Erbaş, bugün her bir kişinin, çocuklarının, inancını, kültürünü ve pahalarını bilen, ülkesine bağlı, insanlığa hizmeti Hakk’a hizmet sayan hoş ahlak sahibi yeterli bir insan olarak yetişmesi için tüm imkanlarıyla çaba etmek zorunda olduğunu aktardı.

Diyanet İşleri Başkanlığının, kıymetleri istismar eden, milleti aldatmaya çalışan, fitne ve tefrikaya çağıran bütün telaffuz ve faaliyetlere karşı üzerine düşen sorumlulukları yerine getirmeyi, milletin manevi hayatına Kur’an ve sünnet ışığında rehberlik etmeyi sürdüreceğini vurgulayan Erbaş, şunları kaydetti:

AA / Mümin Altaş – Siyaset

Gence’de düzenlenen “Türkiye-Azerbaycan Kardeşlik Gecesi”nde Uğur Işılak sahne aldı

Azerbaycan‘ın ikinci büyük kenti Gence’de düzenlenen “Türkiye- Azerbaycan Kardeşlik Gecesi”nde Uğur Işılak konser verdi.

Türkiye‘nin Gence Başkonsolosluğunun teşebbüsü ve Gence Valiliğinin dayanağıyla Haydar Aliyev Meydanı’nda düzenlenen programı Vali Niyazi Bayramov, Başkonsolos Zeki Öztürk ve çok sayıda Genceli izledi.
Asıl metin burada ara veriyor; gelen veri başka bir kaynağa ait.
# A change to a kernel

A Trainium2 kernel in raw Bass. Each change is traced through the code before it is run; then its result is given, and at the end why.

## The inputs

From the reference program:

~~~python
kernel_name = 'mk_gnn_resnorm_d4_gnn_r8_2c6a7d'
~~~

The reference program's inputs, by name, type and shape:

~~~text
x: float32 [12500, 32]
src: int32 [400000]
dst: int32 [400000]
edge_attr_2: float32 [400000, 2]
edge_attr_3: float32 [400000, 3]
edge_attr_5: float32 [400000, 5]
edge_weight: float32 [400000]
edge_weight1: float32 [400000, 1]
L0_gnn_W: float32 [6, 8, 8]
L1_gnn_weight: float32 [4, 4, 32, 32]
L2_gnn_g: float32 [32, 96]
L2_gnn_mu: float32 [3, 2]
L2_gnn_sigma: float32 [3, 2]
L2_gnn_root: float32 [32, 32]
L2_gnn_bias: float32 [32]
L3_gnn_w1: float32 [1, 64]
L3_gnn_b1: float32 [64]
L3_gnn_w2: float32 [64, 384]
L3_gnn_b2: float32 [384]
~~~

Şehitlerin anılması ve hürmet duruşuyla başlayan programın birinci kısmında Gence Devlet Filarmonisi sanatkarları sahne alarak “Mehter Marşı” ve “Nuri Paşa” marşlarını çaldı, Göygöl Devlet Müzik ve Dans Topluluğu ise dans şovları sundu.

Programın ikinci kısmında ise sanatçı Uğur Işılak sahne alarak sevilen yapıtlarını seslendirdi. Kelamları ve müziği Işılak’a ilişkin olan “Azerbaycan, Türkiye’dir” müziği ise seyircilerden alkış aldı.

Işılak, program öncesinde Gence Valisi Bayramov’a nezaket ziyaretinde bulundu, 2. Karabağ Savaşı’nda Ermenistan ordusunca füze saldırısına maruz kalan ve açık hava müzesi olarak düzenlenen bölgeyi ve kentin tarihi yerlerini ziyaret etti.